Stay focused on the long-term. Sometimes we need to take our eyes off the daily gold and silver prices and remind ourselves why it's a MASSIVE Gold Bull Market.
How important is the Dollar Index level 80?
Take a look, you decide?
Chart 1: US Dollar Index looking towards the abyss
The Dollar Index is a trade-weighted, index of the US Dollar against other major currencies. It's hanging from a cliff.
Nothing can replace fresh air below 80. This has never been broken in currency history. Some argue that the index's composition changed and it would now be underwater if it used the old weightings. Maybe so. Trades are influenced by charts. The above chart shows that 80 may not have been tested enough times to be able to fall.
In intermarket parlance, there is a positive relationship between Bond Prices (and the US Dollar) It means that, if the US Dollar moves lower than Bond prices, interest rates rise accordingly. So, it is easy to trade, right? It's not that simple, but there's a catch. A significant and ever-changing time lag must be taken into consideration. The Dollar has reached new highs in 2002. Mid-2003 was the lowest point at which interest rates hit their highest level.

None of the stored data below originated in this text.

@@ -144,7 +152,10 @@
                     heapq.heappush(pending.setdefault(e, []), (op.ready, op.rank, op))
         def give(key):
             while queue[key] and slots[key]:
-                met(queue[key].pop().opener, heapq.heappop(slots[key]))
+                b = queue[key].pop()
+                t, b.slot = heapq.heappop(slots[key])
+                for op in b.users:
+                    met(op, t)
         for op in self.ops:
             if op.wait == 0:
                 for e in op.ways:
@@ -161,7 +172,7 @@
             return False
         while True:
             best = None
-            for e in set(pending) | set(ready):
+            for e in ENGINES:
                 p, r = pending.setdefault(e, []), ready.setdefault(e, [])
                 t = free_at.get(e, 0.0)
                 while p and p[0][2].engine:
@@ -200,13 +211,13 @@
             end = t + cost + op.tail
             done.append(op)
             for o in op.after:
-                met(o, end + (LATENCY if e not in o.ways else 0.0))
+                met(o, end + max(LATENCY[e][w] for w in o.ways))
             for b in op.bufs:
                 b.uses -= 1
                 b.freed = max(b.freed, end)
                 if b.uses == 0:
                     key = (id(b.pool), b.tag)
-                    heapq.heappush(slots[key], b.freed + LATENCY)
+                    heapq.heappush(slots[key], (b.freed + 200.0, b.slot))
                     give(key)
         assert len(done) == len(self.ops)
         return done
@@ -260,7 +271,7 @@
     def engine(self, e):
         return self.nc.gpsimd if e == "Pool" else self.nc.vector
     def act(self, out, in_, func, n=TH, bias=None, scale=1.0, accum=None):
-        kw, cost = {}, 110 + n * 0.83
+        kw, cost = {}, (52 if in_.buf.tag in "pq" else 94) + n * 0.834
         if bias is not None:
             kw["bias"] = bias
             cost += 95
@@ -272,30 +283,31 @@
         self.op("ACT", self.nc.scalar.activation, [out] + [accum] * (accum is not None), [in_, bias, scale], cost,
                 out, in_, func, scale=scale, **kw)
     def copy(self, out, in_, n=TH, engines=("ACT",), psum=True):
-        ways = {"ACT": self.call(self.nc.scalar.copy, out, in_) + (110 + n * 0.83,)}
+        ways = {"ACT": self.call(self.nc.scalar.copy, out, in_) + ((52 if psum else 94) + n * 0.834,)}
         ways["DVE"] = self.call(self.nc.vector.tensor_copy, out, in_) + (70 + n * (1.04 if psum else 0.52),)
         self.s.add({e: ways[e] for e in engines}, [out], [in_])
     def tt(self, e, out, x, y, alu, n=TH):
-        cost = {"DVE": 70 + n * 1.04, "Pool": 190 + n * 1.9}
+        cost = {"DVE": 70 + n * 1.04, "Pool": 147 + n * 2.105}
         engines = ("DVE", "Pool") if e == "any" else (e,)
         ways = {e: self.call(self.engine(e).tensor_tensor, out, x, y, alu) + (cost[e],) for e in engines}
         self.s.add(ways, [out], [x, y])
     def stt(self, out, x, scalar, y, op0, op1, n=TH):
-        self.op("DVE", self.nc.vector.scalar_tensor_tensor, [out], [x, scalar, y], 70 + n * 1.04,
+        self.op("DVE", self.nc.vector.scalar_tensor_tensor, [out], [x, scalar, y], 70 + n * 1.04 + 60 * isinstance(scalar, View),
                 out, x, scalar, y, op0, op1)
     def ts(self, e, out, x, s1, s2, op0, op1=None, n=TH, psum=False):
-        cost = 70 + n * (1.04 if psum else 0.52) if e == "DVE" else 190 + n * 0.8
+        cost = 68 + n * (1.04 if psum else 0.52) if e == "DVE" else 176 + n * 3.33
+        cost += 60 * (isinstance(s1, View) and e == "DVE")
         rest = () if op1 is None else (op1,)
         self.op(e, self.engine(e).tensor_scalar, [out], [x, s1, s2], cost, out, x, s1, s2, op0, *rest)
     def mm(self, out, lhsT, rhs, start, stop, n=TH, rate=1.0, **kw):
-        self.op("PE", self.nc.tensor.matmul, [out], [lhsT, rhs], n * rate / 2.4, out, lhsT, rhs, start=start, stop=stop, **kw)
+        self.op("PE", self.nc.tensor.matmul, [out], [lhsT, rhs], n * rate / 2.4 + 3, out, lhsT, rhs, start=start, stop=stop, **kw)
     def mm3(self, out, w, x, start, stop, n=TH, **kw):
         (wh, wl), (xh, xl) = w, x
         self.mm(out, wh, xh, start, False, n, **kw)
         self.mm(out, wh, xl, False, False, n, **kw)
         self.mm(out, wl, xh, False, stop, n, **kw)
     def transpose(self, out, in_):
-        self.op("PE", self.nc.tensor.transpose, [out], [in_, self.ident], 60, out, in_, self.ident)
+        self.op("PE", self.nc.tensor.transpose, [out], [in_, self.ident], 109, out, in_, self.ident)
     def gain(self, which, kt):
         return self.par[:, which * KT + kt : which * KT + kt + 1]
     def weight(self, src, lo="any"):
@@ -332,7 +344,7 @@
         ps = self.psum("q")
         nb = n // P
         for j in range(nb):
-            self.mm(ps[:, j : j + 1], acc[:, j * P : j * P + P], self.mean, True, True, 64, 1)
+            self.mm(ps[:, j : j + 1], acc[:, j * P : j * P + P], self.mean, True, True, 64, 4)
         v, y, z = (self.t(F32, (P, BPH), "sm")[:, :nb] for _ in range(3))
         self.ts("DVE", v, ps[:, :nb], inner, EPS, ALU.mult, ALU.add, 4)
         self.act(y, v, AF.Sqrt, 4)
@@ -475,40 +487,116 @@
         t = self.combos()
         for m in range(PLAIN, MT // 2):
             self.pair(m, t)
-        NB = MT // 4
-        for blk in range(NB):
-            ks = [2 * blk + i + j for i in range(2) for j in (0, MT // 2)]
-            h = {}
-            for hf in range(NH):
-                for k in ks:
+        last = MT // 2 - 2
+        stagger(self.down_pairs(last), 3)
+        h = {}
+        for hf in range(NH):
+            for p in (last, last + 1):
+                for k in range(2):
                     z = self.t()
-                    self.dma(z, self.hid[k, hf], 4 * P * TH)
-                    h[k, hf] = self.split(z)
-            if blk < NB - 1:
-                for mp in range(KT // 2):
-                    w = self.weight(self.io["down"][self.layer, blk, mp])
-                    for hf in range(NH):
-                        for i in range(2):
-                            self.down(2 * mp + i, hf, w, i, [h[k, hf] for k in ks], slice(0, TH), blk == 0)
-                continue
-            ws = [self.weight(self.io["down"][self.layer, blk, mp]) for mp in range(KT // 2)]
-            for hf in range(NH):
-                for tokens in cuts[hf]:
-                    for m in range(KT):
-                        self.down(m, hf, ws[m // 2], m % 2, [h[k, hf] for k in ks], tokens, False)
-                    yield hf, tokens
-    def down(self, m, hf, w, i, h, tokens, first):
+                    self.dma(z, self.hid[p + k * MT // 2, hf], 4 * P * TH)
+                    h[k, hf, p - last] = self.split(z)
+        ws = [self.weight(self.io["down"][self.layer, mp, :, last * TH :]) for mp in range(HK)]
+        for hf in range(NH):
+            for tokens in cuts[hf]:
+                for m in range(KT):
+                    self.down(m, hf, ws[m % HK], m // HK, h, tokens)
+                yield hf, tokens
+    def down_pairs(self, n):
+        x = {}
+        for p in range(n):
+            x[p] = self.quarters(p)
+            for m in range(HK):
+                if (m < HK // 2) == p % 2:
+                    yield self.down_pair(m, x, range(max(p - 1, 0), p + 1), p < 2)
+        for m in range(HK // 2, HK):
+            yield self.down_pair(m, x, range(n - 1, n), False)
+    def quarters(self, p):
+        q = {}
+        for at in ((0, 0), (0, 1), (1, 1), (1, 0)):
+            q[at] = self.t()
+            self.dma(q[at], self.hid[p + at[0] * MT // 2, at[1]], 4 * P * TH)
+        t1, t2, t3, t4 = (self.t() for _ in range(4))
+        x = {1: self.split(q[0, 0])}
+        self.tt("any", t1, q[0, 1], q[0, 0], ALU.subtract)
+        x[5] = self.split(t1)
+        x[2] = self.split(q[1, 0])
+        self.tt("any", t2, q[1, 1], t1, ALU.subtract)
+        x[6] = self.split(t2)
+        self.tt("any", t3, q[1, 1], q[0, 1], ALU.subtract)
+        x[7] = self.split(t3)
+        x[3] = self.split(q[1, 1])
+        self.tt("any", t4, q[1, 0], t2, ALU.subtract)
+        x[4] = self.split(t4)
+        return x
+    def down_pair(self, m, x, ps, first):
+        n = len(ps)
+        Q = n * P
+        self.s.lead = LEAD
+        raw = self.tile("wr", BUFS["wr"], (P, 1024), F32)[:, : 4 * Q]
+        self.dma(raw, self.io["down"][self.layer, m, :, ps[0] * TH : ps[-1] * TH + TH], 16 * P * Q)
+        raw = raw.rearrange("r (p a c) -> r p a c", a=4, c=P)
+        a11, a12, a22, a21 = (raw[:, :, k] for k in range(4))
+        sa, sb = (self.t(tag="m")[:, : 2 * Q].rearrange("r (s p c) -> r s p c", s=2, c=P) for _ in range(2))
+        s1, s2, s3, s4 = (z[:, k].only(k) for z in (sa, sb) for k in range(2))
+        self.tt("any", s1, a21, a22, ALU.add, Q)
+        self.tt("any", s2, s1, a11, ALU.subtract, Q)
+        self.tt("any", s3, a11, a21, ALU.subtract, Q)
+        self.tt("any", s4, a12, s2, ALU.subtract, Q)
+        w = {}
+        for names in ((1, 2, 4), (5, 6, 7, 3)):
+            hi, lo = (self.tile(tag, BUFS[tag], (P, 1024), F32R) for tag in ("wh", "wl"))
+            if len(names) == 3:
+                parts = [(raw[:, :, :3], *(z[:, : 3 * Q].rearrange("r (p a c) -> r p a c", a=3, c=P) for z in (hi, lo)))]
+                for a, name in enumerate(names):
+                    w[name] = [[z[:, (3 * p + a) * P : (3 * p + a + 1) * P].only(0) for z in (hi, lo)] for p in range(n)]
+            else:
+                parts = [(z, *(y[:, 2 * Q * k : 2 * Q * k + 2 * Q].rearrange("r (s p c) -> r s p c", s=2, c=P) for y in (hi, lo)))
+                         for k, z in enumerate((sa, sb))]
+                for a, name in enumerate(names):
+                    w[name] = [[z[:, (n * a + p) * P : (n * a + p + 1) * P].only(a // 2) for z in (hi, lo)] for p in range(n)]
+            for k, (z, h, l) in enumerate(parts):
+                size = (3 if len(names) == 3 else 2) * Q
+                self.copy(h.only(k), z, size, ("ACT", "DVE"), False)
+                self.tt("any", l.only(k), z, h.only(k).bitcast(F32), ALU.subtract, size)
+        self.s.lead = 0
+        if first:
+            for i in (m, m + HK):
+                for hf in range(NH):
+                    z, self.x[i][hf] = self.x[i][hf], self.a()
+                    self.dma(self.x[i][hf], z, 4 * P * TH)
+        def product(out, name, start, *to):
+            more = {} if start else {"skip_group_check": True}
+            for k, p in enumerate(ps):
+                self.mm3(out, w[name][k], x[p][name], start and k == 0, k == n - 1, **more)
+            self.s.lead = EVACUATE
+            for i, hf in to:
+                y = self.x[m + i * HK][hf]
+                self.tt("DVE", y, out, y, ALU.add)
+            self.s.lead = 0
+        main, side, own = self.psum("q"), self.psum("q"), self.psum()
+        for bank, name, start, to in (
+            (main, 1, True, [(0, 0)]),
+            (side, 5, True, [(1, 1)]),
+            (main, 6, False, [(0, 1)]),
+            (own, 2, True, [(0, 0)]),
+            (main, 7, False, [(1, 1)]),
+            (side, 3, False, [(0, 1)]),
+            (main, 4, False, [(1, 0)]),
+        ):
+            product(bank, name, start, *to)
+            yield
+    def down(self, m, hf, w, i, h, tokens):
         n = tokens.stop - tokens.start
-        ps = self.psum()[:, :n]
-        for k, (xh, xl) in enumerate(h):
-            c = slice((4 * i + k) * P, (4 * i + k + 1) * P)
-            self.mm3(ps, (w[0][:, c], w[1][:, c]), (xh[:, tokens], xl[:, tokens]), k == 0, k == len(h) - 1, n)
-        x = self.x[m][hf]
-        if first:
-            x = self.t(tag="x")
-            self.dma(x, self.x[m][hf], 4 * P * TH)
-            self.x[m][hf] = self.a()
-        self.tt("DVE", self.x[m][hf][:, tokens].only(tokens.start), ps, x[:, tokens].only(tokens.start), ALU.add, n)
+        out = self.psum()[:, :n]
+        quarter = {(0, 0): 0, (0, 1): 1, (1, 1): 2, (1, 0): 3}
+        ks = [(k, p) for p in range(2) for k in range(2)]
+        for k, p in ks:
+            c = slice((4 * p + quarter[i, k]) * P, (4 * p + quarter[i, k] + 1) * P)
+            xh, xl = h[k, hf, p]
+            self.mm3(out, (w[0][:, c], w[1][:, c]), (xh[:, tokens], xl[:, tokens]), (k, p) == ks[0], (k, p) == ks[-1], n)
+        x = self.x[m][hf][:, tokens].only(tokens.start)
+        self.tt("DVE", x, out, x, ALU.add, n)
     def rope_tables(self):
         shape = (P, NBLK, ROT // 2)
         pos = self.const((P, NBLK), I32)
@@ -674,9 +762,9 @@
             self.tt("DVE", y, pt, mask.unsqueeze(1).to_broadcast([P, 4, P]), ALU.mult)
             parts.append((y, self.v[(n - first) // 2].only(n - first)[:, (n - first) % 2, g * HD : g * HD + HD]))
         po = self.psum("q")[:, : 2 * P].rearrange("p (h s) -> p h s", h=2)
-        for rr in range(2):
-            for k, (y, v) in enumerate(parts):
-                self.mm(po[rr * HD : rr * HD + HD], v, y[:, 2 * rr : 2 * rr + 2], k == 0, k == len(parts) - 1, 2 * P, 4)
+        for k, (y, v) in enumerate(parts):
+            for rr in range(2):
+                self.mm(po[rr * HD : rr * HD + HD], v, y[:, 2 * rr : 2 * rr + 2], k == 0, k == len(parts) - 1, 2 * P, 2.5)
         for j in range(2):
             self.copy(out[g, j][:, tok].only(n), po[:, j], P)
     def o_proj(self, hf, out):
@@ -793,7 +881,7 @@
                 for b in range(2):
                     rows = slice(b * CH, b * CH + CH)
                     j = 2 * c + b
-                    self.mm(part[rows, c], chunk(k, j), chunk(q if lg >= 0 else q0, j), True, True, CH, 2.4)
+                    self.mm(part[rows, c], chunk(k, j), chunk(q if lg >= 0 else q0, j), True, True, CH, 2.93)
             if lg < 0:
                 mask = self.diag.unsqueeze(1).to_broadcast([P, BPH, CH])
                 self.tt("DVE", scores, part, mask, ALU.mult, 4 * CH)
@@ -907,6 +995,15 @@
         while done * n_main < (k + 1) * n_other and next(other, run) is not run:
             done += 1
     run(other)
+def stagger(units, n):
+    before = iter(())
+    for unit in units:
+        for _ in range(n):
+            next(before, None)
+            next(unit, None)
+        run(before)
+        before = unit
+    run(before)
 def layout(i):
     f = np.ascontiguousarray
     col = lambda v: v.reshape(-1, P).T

As the Dollar continues to deteriorate, interest rates will rise. This is despite Asian Central Banks' efforts to convert Dollars into US Bonds. Rates have been artificially kept low by the shenanigans of the US Central Banks. Market forces win and the trend is clearly towards higher interest rate.
Real tangible assets provide a balance to the paper financial assets, such as Bonds and Dollars. We prefer one's that don't have to be financed by debt (Real Estate), and aren’t economically sensitive (Oil and Industrial Metals). This leaves us with our favourite - gold!